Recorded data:
"""

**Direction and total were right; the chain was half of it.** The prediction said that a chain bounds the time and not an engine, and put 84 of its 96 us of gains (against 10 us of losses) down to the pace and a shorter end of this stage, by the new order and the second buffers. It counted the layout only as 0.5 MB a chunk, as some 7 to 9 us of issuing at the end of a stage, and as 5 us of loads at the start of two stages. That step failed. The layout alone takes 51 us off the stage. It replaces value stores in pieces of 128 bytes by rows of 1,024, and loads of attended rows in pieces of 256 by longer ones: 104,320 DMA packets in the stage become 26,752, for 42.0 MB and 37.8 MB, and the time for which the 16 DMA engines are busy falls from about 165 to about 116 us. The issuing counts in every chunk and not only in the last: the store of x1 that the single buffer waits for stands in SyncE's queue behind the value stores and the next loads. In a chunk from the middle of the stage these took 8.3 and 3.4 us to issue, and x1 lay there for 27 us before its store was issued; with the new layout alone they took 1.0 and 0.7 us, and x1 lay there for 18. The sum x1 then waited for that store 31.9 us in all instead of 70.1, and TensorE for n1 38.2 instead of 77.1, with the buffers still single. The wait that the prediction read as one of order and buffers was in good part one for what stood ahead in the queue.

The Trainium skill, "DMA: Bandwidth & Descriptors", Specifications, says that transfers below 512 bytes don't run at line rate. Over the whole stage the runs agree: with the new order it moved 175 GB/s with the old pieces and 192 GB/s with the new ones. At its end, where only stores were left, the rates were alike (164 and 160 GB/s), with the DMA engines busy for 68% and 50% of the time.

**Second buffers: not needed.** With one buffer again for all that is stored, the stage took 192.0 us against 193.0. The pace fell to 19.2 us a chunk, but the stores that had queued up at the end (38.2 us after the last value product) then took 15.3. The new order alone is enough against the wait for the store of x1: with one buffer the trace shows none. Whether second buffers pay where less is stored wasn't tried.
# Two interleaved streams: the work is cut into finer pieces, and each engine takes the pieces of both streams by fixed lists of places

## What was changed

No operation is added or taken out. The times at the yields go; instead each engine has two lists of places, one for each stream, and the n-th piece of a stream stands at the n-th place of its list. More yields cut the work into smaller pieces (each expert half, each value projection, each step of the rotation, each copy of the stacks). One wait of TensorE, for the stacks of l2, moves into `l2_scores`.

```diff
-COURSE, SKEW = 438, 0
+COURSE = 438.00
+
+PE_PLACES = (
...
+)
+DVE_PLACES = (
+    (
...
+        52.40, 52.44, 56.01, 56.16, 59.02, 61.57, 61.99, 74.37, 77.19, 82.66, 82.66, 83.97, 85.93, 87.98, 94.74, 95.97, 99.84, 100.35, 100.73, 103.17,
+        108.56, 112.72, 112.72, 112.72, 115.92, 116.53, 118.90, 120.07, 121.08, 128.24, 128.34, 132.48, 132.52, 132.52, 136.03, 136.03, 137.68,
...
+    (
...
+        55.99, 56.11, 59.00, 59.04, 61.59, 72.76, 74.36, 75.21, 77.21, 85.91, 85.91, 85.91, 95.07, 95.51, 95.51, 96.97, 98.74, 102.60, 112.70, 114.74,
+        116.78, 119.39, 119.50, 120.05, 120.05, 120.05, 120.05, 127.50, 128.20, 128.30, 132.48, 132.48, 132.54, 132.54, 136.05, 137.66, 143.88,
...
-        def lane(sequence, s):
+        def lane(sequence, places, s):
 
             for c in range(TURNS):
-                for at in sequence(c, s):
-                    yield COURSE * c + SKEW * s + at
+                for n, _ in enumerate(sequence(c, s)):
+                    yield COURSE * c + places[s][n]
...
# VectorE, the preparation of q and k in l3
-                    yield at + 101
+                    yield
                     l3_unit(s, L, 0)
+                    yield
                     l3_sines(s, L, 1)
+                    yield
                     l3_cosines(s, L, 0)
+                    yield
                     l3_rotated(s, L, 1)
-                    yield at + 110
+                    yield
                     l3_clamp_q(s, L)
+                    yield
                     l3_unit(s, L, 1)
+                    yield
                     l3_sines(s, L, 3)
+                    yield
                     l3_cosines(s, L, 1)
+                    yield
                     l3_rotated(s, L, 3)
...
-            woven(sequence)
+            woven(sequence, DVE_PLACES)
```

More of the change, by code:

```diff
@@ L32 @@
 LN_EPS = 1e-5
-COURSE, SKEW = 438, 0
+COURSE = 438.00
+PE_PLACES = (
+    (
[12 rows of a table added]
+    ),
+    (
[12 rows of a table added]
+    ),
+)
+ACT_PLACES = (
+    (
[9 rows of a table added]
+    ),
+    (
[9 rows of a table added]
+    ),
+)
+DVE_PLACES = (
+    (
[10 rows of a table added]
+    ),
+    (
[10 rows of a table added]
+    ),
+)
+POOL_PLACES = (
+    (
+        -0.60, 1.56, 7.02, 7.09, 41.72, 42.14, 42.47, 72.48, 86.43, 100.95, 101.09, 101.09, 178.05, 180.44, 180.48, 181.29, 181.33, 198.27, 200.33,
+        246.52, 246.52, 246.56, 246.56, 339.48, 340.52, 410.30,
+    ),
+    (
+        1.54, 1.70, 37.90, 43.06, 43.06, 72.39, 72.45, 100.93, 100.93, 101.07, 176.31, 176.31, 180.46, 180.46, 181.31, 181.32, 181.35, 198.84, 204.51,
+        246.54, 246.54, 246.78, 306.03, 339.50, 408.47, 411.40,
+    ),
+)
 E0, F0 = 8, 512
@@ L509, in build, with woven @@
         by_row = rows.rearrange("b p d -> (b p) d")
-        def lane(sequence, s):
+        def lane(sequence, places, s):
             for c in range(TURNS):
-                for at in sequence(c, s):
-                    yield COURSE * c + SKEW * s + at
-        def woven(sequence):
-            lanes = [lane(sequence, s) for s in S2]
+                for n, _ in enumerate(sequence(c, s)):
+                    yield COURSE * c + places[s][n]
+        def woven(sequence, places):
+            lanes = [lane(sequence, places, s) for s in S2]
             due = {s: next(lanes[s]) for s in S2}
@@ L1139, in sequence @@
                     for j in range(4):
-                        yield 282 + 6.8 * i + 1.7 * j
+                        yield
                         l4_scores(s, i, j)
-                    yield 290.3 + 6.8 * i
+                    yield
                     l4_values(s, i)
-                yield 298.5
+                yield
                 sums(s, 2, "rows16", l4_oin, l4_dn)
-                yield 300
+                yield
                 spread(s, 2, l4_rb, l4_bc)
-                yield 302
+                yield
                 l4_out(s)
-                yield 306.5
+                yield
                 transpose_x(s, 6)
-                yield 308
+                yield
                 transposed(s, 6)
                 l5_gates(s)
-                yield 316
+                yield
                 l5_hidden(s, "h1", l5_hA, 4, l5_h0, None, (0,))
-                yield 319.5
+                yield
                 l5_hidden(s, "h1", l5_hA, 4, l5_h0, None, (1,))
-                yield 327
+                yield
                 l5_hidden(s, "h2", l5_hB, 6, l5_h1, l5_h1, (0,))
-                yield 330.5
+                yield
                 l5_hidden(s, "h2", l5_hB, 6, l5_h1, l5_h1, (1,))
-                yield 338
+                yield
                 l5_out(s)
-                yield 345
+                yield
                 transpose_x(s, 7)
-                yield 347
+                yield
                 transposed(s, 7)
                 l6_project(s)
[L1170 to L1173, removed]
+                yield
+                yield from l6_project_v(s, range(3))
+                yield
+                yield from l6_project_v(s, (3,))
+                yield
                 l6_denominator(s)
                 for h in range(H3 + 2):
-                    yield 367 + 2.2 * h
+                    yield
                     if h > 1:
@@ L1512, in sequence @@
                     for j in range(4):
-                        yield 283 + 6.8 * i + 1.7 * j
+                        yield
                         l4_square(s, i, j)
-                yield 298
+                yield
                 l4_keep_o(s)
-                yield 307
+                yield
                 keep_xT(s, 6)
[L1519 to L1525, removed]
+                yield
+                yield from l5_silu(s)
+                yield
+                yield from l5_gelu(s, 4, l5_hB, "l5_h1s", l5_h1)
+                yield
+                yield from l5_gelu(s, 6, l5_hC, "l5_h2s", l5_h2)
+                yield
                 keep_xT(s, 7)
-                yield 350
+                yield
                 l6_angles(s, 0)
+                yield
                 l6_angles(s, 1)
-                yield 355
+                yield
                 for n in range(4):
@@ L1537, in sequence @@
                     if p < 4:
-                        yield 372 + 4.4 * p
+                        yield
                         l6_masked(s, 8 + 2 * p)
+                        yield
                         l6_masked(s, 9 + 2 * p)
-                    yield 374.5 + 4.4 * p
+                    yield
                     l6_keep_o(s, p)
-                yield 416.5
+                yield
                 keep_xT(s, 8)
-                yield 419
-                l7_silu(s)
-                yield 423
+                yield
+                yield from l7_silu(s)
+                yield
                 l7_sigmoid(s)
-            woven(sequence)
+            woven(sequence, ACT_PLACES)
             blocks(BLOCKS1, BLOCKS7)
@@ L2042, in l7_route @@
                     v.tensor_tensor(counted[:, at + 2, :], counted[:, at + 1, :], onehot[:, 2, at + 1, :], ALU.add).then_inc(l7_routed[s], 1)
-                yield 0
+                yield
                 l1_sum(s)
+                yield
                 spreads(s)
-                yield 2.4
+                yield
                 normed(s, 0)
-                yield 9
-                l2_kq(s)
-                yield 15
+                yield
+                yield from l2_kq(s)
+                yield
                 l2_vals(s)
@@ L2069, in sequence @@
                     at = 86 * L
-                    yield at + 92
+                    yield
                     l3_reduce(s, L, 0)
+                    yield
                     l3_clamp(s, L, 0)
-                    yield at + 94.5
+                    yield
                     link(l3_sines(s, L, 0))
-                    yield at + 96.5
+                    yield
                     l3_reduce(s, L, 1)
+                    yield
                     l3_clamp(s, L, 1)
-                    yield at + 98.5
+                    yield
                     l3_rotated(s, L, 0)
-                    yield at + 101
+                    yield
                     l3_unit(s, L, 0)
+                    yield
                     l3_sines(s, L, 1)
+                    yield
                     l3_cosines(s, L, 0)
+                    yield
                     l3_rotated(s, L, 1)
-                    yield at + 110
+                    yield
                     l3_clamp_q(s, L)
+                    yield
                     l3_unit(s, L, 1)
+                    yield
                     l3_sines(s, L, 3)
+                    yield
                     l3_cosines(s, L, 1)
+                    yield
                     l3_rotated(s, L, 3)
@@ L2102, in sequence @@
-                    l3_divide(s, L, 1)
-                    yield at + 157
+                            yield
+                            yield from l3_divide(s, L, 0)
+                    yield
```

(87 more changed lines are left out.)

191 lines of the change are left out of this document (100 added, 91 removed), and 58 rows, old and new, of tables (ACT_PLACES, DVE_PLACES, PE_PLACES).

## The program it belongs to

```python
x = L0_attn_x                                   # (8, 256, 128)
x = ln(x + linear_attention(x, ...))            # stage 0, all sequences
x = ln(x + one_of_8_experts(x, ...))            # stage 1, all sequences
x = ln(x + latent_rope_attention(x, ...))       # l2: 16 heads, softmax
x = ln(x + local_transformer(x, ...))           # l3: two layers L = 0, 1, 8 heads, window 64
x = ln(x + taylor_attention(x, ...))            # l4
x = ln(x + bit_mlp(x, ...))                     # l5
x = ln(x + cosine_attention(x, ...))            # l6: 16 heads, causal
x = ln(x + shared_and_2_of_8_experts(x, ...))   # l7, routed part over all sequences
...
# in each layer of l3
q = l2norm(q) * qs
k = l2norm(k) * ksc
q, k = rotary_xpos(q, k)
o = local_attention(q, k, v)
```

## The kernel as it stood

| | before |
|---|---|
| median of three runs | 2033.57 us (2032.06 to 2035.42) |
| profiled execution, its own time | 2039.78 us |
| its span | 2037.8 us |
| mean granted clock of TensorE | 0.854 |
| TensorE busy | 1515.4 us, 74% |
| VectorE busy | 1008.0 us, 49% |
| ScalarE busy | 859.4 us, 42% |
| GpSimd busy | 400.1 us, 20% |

"""

• YOUR INSTRUCTIONS:
For the data above, state how many lines contain "where"; the number is the whole answer.

• COMPLETED EXERCISE:
2